» **SOURCE INFORMATION**:
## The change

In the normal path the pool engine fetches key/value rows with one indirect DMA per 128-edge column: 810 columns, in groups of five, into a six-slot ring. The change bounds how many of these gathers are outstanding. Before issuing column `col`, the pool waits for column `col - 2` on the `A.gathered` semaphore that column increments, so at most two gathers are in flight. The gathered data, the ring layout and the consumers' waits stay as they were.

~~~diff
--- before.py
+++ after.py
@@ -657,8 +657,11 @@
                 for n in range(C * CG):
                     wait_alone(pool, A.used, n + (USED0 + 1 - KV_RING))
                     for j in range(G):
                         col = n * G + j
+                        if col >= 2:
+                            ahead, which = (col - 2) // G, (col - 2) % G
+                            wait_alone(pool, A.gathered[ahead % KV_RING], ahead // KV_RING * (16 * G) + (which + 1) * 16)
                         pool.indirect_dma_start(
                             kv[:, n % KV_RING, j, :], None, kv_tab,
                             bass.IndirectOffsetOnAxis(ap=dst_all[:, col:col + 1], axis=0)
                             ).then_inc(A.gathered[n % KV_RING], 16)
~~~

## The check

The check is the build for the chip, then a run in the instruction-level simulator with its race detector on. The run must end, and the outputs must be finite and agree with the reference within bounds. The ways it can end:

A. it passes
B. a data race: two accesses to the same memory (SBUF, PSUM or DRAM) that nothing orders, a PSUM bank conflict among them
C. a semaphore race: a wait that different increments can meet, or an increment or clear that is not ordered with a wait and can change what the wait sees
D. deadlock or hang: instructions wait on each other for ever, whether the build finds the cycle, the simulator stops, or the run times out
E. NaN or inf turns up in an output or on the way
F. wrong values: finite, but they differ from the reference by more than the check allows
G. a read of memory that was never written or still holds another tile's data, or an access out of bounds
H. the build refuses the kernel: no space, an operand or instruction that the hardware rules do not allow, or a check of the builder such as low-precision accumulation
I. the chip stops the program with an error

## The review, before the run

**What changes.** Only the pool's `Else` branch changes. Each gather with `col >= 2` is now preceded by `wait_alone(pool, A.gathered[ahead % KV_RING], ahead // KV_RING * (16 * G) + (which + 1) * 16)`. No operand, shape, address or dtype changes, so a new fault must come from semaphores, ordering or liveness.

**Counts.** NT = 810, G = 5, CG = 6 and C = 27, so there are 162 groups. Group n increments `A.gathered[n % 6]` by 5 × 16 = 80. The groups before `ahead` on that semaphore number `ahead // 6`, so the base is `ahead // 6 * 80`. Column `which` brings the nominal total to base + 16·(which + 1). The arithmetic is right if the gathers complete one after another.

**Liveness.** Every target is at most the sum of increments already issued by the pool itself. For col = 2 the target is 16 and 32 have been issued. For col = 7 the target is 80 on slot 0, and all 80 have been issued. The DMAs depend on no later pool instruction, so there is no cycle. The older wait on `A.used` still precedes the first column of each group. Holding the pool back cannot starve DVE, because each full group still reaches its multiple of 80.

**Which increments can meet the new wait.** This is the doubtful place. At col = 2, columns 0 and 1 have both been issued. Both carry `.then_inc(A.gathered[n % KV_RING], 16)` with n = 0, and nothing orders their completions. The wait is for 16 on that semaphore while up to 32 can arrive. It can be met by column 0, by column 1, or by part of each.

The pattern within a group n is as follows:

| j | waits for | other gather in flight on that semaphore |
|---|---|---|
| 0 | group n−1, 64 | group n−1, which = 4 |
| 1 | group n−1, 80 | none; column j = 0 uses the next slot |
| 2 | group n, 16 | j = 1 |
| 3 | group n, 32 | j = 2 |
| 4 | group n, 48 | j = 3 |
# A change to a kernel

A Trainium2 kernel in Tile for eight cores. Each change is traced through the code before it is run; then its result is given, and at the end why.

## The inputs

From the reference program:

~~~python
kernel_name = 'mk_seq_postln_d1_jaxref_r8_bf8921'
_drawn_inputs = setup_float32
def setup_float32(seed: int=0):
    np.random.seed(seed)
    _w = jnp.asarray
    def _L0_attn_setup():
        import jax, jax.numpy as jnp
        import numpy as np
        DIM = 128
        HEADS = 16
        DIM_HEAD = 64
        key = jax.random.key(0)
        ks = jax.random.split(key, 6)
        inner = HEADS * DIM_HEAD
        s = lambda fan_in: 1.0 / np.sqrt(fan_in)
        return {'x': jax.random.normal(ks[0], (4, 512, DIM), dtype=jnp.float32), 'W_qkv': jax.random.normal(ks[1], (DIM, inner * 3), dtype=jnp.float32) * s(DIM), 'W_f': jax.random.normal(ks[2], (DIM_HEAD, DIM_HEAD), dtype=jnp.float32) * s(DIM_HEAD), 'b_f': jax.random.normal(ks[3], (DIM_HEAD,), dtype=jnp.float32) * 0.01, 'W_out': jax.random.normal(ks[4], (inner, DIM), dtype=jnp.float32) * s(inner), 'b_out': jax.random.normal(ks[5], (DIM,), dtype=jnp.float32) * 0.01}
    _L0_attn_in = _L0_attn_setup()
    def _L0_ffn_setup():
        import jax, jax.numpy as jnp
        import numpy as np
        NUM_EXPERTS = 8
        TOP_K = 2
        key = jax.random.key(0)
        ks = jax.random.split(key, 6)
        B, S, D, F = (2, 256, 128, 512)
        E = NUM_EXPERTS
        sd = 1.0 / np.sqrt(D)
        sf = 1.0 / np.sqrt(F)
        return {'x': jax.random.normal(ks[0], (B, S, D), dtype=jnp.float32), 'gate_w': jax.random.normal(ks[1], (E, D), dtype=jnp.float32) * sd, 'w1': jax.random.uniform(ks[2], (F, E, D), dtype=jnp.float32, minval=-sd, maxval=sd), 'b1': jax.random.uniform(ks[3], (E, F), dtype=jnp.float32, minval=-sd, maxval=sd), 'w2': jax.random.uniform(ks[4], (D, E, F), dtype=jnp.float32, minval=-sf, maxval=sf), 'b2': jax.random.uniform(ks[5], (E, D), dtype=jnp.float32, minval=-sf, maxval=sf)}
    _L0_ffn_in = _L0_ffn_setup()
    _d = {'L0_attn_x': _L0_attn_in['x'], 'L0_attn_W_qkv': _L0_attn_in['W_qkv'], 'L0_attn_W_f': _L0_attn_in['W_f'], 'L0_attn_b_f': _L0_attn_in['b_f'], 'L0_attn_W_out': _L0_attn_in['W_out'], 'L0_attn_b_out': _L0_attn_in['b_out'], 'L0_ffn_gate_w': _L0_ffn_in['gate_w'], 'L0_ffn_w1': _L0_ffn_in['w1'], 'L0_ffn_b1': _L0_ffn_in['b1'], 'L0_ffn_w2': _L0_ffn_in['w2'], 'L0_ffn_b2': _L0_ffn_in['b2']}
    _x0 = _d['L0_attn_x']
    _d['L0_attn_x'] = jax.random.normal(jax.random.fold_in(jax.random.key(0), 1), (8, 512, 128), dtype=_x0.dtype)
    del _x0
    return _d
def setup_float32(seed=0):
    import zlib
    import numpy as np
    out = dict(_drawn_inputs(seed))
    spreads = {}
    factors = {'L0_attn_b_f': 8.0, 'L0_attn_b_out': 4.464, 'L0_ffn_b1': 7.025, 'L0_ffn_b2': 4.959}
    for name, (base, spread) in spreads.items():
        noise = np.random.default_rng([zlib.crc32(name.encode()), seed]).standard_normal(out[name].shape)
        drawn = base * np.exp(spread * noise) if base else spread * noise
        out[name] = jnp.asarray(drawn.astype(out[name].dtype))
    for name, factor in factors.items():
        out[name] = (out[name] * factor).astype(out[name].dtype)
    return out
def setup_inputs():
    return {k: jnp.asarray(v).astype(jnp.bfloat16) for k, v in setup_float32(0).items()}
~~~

» **EXERCISE DIRECTIONS**: When the line containing "## The check" is reached, include it and stop. Until then, output each line of the entries exactly as given, starting from the first.

» **EXPECTED ANSWER**:
## The change

In the normal path the pool engine fetches key/value rows with one indirect DMA per 128-edge column: 810 columns, in groups of five, into a six-slot ring. The change bounds how many of these gathers are outstanding. Before issuing column `col`, the pool waits for column `col - 2` on the `A.gathered` semaphore that column increments, so at most two gathers are in flight. The gathered data, the ring layout and the consumers' waits stay as they were.

~~~diff
--- before.py
+++ after.py
@@ -657,8 +657,11 @@
                 for n in range(C * CG):
                     wait_alone(pool, A.used, n + (USED0 + 1 - KV_RING))
                     for j in range(G):
                         col = n * G + j
+                        if col >= 2:
+                            ahead, which = (col - 2) // G, (col - 2) % G
+                            wait_alone(pool, A.gathered[ahead % KV_RING], ahead // KV_RING * (16 * G) + (which + 1) * 16)
                         pool.indirect_dma_start(
                             kv[:, n % KV_RING, j, :], None, kv_tab,
                             bass.IndirectOffsetOnAxis(ap=dst_all[:, col:col + 1], axis=0)
                             ).then_inc(A.gathered[n % KV_RING], 16)
~~~

## The check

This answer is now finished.